Robust Predictive Performance of MLPAS and CCMLP for Clinical Outcome and Risk Stratification in Patients with Colorectal Cancer.

BACKGROUND

There is no recognized biomarker is recommended to monitor or predict the prognosis of colorectal cancer (CRC) patients with negative detection of carcinoembryonic antigen (CEA) or carbohydrate antigen 19-9 (CA19-9) and to classify high recurrence-risk cases.

METHODS

Discovery and two-stage validation cohorts, which included 2111 radically resected patients with stage II-III CRC, were enrolled in this study.
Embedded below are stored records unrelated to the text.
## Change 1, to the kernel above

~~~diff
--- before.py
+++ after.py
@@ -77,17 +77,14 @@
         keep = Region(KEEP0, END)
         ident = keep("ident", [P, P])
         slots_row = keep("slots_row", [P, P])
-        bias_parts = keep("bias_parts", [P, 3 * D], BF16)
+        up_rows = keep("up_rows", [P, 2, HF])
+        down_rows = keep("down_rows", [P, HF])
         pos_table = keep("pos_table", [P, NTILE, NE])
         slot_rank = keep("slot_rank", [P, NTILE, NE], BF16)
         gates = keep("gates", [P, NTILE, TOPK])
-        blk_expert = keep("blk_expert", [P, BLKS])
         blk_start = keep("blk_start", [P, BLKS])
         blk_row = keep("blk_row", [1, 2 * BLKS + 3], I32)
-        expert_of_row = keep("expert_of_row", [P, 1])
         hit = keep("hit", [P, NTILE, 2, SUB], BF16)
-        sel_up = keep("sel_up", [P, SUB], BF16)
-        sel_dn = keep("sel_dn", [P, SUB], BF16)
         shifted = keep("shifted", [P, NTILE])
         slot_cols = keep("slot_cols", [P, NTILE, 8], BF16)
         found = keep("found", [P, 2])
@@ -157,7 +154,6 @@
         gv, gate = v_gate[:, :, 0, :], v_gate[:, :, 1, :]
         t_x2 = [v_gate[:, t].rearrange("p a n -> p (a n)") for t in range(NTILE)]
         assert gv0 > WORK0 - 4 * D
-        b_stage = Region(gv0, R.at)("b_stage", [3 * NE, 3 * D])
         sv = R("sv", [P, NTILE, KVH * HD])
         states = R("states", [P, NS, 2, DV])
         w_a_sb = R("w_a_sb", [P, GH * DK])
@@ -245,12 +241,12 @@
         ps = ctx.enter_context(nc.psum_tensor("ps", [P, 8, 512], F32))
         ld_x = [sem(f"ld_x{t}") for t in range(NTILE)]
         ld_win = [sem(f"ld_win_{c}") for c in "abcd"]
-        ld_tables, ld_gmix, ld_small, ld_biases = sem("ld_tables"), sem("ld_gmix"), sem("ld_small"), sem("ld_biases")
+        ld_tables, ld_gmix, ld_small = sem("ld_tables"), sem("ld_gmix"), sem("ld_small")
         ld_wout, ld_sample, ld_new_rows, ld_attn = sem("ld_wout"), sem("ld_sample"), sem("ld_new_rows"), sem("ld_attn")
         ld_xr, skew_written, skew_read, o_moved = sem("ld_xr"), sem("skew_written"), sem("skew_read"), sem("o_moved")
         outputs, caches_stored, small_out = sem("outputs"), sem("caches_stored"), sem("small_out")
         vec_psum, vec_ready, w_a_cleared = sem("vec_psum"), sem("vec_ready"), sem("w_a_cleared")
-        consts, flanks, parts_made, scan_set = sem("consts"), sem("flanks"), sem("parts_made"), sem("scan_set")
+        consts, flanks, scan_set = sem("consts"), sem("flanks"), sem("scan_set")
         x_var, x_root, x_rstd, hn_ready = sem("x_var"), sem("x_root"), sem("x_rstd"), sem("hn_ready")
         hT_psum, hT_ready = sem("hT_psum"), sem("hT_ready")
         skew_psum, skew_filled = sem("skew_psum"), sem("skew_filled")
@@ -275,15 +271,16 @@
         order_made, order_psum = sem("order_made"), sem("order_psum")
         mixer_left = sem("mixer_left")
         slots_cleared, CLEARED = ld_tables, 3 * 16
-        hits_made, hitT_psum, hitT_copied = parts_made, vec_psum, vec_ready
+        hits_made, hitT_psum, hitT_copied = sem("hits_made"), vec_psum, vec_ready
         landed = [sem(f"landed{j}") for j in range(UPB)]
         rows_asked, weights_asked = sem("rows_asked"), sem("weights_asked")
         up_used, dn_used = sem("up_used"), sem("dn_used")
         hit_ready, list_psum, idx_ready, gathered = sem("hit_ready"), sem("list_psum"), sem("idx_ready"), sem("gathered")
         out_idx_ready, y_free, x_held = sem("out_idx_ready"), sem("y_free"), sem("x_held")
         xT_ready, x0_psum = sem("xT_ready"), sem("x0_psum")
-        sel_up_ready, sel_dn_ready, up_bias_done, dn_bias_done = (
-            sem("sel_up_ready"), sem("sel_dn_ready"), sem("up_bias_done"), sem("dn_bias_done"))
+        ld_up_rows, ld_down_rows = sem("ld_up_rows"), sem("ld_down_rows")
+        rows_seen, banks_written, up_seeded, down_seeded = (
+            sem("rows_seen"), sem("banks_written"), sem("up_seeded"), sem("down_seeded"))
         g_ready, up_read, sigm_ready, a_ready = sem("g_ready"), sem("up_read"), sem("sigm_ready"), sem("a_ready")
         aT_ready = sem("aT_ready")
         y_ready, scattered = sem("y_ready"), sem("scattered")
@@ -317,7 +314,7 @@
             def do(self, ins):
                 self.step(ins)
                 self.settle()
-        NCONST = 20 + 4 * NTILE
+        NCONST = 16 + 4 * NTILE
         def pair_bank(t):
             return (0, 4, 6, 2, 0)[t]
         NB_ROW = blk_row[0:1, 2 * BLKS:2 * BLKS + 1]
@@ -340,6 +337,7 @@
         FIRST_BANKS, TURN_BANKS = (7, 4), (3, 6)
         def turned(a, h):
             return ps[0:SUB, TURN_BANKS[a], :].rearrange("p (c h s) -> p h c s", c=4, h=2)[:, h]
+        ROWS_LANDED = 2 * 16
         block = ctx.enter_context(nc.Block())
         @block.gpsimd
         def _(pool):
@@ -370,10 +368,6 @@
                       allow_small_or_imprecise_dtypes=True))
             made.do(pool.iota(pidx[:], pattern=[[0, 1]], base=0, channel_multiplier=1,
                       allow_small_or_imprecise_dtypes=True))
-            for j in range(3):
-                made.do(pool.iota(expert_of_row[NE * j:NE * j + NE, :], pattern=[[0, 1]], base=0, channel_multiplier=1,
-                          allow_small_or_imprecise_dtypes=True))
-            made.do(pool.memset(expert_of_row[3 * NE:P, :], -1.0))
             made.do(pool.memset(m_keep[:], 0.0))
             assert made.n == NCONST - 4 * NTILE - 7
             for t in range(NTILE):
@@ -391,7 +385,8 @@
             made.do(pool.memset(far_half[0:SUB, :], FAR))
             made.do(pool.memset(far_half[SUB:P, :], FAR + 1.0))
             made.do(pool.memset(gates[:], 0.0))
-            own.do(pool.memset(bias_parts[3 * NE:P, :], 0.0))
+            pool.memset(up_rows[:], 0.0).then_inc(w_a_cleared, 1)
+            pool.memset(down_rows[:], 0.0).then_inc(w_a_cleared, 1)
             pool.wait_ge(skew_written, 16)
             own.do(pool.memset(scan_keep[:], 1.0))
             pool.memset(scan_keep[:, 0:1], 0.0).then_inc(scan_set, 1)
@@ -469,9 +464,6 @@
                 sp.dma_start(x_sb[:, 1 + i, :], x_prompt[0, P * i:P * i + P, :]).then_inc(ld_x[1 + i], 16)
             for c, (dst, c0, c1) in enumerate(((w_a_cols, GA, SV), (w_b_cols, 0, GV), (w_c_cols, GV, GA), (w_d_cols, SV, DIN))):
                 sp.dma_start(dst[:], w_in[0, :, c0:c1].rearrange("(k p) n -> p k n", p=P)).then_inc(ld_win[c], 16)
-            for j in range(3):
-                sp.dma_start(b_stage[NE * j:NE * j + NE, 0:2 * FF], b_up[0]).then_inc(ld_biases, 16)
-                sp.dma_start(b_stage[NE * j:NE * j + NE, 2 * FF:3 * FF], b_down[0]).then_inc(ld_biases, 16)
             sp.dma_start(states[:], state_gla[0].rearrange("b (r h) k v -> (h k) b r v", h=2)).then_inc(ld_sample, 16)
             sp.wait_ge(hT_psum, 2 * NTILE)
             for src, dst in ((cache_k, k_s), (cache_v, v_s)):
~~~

We detected preoperative peripheral monocyte, platelet, albumin (Alb), pre-albumin (pAlb), CEA, and CA19-9 and investigated the prognostic and risk-stratified roles of twelve new inflammatory biomarkers in the three cohorts.

RESULTS

In our study, monocyte-to-pAlb ratio (MPAR), monocyte-to-lymphocyte -to-Alb ratio (MLAR), monocyte-to-lymphocyte-to-pAlb ratio (MLPAR), monocyte- to-pAlb score (MPAS), lymphocyte-to-monocyte-Alb score (MLAS), lymphocyte-to monocyte-pAlb score (MLPAS), and platelet-to-lymphocyte-Alb score (PLAS) were significantly associated with both RFS and OS in three cohorts. MLPAS showed the best performance in predicting RFS and OS, and it was related to right-tumor location and significant cancer burden (≥5cm) in the overall population. Moreover, MLPAS is a robust prognostic biomarker in subgroups stratified by CEA or CA19-9. Patients with scores zero and two of the CEA-CA19-9-MLPAS score (CCMLP) showed the lowest and highest recurrence and death rates, respectively, and significant survival differences were observed between them.

CONCLUSION

MLPAS is an optimal, independent, and robust prognostic biomarker in the stage II-III CRC population, especially with negative CEA or CA19-9. The CCMLP could effectively classify high recurrence-risk patients who require more focus, monitoring, and treatment for the clinic.